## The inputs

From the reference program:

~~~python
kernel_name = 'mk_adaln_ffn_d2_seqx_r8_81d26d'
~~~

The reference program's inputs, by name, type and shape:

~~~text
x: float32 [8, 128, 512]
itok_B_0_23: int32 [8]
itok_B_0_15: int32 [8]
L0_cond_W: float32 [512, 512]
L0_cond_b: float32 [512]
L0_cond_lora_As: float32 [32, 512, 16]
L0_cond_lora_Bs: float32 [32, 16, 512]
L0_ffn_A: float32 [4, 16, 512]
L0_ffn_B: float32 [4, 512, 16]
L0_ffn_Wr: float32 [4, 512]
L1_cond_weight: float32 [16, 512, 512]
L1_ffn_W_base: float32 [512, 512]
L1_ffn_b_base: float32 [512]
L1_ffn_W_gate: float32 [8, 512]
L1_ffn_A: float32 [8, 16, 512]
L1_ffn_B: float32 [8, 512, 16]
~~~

+++

Action item:
If a line in the records above has the word "reference", copy it out.

Output for this exercise:
From the reference program:
The reference program's inputs, by name, type and shape:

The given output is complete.